Veeve's marketing ambitions were limited not by capability or intent, but by tight coupling between content, booking, and revenue systems.
Every campaign carried operational risk. This case looks at how architectural separation enabled marketing to reach market with speed.
Background
Veeve is a premium short-term rental operator specializing in luxury homes across London, Paris and Los Angels. Operating in a highly competitive, digitally driven hospitality market, the website plays a mission-critical role—not just in brand perception, but in demand generation, campaign execution, and conversion.

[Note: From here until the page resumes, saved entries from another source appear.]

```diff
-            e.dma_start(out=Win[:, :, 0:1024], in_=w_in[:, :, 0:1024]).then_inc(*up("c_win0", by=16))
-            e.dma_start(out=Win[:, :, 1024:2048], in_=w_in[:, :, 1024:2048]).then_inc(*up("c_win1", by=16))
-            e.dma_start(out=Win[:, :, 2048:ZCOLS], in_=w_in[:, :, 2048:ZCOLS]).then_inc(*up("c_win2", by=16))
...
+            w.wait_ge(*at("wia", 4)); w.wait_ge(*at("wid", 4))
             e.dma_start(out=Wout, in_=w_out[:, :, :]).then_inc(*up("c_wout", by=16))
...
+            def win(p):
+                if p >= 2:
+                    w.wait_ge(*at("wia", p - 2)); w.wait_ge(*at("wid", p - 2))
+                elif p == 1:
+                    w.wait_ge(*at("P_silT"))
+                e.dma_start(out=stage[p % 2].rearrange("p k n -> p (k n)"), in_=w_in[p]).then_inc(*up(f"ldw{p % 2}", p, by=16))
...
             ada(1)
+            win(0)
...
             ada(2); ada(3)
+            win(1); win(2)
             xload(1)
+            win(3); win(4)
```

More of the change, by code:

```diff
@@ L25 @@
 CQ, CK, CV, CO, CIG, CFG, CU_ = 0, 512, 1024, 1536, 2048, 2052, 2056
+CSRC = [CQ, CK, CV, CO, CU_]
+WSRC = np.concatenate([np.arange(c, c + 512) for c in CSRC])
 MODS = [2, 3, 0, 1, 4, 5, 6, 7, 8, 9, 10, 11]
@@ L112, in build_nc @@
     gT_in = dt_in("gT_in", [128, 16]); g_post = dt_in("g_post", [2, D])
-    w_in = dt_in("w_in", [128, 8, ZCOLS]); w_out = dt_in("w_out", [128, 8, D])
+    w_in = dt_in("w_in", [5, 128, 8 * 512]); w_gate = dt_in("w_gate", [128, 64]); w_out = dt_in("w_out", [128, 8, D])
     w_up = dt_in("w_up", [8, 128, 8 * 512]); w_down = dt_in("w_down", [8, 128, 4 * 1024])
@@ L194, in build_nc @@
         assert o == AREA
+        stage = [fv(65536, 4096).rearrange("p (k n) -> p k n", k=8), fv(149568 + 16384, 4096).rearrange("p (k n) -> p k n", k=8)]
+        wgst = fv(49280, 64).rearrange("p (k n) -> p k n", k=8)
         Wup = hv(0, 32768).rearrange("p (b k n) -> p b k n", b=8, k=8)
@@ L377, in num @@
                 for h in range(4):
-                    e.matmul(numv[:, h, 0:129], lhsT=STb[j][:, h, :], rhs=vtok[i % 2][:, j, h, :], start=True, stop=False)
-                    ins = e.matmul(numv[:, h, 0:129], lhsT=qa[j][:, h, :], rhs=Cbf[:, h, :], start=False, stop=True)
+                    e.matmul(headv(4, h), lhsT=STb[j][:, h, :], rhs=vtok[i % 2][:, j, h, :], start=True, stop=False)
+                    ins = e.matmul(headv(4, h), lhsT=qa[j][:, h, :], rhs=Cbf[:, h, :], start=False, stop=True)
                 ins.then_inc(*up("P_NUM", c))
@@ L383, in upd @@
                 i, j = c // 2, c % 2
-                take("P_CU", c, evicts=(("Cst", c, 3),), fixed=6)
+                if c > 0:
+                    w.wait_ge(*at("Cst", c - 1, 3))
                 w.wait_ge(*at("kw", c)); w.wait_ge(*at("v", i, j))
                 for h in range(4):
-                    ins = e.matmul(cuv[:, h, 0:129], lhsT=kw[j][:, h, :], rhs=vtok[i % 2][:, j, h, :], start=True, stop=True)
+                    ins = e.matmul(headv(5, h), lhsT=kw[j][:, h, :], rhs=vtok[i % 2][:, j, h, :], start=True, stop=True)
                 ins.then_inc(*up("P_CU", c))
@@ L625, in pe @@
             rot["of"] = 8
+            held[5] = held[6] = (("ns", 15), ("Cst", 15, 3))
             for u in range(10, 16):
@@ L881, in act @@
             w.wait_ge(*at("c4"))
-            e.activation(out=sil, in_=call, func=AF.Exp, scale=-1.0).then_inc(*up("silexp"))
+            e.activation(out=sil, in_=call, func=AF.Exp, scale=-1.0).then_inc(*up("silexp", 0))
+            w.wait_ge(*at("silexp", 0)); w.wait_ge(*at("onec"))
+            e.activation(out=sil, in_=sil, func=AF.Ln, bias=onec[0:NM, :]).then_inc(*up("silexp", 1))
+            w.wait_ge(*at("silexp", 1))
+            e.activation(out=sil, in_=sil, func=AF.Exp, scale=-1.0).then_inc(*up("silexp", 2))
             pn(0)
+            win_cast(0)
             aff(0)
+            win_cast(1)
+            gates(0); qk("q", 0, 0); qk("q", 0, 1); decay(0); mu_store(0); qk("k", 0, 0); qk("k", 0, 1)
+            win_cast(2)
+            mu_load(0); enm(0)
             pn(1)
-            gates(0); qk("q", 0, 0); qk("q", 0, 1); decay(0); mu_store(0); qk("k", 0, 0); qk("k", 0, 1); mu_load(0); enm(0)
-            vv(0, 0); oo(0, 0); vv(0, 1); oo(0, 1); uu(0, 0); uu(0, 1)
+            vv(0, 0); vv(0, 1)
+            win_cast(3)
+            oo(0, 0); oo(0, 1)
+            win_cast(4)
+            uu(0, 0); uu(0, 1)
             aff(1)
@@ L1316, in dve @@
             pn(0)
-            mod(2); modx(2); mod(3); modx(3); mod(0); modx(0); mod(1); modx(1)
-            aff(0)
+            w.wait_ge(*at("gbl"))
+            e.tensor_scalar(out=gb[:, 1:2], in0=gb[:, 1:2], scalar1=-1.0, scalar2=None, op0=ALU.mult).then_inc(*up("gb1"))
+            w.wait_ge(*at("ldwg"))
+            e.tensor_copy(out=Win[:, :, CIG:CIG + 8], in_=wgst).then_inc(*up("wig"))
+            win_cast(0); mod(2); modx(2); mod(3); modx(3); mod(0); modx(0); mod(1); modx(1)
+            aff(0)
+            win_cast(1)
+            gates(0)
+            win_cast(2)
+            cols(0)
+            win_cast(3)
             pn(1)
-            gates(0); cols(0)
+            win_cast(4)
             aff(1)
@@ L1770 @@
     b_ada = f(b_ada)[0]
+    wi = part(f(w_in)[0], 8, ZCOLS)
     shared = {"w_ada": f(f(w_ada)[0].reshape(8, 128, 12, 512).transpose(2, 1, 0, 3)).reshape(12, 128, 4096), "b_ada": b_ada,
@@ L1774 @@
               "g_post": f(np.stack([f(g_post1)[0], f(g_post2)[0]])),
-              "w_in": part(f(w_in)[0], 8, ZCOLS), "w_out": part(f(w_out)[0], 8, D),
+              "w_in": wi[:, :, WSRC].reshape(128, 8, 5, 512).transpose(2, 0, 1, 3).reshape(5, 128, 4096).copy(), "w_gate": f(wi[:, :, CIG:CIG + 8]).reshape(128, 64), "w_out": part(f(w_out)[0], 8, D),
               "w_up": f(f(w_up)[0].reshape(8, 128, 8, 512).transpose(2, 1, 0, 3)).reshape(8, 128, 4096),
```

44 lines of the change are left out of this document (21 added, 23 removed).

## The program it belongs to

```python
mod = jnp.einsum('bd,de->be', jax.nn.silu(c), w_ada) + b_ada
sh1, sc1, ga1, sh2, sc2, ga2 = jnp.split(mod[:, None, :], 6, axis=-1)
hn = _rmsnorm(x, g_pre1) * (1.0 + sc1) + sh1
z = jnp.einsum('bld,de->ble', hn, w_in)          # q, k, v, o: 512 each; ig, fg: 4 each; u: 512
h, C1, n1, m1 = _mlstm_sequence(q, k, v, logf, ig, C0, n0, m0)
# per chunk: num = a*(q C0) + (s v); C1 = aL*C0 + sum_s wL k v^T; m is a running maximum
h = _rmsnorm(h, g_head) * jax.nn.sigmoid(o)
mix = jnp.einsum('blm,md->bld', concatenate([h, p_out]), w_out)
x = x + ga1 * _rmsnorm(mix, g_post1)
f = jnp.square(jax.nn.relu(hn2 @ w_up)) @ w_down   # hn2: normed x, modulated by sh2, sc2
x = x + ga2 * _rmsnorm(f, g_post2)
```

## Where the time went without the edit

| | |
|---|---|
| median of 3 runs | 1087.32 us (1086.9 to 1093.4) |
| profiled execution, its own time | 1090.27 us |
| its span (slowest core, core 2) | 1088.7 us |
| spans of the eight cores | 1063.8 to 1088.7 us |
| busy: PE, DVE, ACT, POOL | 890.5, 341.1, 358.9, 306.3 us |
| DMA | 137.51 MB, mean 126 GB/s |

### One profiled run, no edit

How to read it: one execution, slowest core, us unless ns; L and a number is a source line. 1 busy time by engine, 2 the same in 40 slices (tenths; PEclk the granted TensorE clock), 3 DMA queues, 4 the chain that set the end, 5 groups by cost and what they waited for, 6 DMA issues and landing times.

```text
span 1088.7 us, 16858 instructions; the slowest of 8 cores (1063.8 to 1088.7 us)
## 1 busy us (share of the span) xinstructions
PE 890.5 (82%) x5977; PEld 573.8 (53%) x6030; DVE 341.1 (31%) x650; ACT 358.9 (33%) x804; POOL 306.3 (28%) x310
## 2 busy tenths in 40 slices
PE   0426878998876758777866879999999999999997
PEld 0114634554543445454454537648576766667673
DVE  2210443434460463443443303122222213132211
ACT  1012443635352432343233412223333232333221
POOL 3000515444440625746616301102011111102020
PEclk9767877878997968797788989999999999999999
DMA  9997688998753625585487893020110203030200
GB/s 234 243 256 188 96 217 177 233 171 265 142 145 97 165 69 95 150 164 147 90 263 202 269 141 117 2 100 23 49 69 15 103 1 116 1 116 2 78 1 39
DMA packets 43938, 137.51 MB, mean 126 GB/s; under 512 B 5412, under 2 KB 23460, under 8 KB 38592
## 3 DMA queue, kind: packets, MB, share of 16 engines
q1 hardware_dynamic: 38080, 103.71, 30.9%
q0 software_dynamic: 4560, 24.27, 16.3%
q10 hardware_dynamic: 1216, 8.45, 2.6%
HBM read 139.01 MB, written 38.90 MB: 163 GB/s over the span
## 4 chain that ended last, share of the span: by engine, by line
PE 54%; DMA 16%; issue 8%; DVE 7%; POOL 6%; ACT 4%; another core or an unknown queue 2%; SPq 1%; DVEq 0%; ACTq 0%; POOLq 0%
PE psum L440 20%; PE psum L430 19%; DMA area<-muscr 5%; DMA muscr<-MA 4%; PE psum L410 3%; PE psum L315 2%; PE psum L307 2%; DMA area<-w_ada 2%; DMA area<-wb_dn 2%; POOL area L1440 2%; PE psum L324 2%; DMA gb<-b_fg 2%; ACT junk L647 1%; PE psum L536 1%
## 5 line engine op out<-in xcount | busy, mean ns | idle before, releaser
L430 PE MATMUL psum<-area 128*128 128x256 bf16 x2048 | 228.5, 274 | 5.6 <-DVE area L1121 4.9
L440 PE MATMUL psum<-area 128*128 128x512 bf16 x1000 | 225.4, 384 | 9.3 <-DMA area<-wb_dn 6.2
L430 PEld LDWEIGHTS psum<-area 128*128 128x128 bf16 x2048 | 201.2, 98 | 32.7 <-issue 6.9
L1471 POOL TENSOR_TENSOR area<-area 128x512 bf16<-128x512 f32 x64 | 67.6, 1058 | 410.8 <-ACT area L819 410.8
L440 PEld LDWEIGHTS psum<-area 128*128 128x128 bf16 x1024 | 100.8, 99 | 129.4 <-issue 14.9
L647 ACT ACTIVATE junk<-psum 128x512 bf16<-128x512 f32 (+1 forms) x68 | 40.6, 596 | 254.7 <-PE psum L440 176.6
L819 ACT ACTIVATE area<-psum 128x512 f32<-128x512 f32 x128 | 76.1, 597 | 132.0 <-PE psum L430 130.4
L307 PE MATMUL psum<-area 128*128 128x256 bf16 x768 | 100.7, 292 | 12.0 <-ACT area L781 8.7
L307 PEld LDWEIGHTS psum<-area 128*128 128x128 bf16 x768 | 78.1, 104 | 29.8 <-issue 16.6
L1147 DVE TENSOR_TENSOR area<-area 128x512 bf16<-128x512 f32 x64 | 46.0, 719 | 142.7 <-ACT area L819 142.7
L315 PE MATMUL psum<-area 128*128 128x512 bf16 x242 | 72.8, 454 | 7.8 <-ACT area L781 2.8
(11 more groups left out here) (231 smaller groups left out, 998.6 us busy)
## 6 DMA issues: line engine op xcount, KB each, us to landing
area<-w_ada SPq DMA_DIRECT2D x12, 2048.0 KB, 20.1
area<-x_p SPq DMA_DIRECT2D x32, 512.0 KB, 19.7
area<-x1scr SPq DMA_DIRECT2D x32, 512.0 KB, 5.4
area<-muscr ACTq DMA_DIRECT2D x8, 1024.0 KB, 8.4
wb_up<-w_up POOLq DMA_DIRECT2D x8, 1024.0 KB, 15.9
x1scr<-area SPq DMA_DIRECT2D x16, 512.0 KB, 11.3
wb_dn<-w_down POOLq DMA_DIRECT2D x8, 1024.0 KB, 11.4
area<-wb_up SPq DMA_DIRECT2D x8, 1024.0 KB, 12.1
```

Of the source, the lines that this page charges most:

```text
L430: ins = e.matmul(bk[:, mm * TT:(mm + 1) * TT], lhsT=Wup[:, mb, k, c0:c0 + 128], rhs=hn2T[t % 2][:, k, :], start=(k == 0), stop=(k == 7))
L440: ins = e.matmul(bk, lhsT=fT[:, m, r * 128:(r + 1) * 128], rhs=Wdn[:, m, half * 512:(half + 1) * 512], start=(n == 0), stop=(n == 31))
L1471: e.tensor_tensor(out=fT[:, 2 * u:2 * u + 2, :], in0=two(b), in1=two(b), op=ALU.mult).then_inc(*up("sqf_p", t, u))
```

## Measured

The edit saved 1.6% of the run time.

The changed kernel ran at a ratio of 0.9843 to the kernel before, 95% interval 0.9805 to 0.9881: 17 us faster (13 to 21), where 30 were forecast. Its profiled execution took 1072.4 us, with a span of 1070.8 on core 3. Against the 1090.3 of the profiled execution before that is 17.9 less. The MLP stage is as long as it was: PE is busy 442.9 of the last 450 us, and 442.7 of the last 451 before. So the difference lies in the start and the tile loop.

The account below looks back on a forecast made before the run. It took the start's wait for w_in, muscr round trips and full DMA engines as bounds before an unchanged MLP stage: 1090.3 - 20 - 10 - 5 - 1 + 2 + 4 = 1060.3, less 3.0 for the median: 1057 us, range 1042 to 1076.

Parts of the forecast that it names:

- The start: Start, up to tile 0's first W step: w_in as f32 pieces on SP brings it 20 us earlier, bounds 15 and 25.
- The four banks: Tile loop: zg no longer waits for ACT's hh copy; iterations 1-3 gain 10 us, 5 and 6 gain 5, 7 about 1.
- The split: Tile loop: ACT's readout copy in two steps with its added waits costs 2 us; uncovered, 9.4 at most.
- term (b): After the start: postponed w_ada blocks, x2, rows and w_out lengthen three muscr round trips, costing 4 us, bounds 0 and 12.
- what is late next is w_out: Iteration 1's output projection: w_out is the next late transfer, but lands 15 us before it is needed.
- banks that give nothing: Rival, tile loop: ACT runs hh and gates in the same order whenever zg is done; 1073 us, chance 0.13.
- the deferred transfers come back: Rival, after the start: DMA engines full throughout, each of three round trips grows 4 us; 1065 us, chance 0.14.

By 2018, while Veeve's core business remained strong, the digital layer supporting it had become a bottleneck. Marketing execution was slow, website publishing required cross-team coordination, and campaign velocity lagged behind market opportunity.
I was engaged to help Veeve move from a tech-dependent publishing model to a marketing-owned digital operating system and to ensure no disruptions to ongoing bookings, integrations or operations.
The Strategic Challenge
The website needed modern look but the problemat the core was not aesthetics. It was organizational friction. Veeve faced several compounding issues:
Launching a simple landing page could take up to three months
Content changes required coordination across marketing, creative, and technology teams
Core booking logic and third‑party integrations had to remain live and untouched
The existing site needed to stay fully operational during transformation
Marketing ambition outpaced the system’s ability to execute
In a performance‑driven hospitality market, these delays had real revenue implications. Every dependency slowed campaign response, experimentation, and optimization.
The leadership mandate was clear: Marketing needed autonomy without compromising performance, stability, or scale.
Design Framing
From: Website Redesign
Speed up content and UI refresh through IT team or vendors
To: Marketing Control
How might we give the marketing team full, safe control over content and campaigns while preserving complex booking, data, and integration logic underneath?
This shifted the goal from publishing content faster to redesigning how growth teams operate.
The Approach
01. Decoupling Growth from Core Transactions
The first strategic move was architectural separation:
Core booking engines and third‑party APIs were preserved and isolated
A new CMS‑driven presentation layer was built around them
Marketing‑owned pages could evolve independently of transactional logic
This ensured innovation at the edge without risk at the core.
02. CMS as a Marketing Enablement System
The CMS was designed not for developers, but for marketers:
Intuitive page builders with drag‑and‑drop flexibility
Reusable components aligned to campaign needs
Consistent brand and UX guardrails baked in
Multi‑device responsiveness handled by the system, not the user
Publishing shifted from a technical process to a campaign workflow.
03. Parallel Development Without Business Disruption
To protect live revenue:
Dedicated staging and mirror environments replicated the production stack
Version control and API‑level access enabled independent development and testing
Migration occurred only after full parity, thorough testing and performance validation
This allowed the business to continue uninterrupted while transformation progressed.
04. Operating in a Fully Remote, Multi-Team Model
The programme was delivered remotely over ~7 months, coordinating:
Marketing, business, and technology stakeholders at Veeve
UX, CMS, and engineering specialists
External APIs and platform dependencies
Clear governance structures, tooling, and cadence ensured momentum without misalignment.
Resulting Impact
Veeve successfully migrated its entire website, including all legacy functionality, into a modern CMS-driven architecture
Marketing gained full autonomy over page creation, editing, and publishing
Campaign rollout timelines dropped from weeks/months to days
Site performance improved despite increased complexity
The platform became scalable for future growth and experimentation
Most importantly, Veeve’s marketing team moved from execution dependency to execution ownership.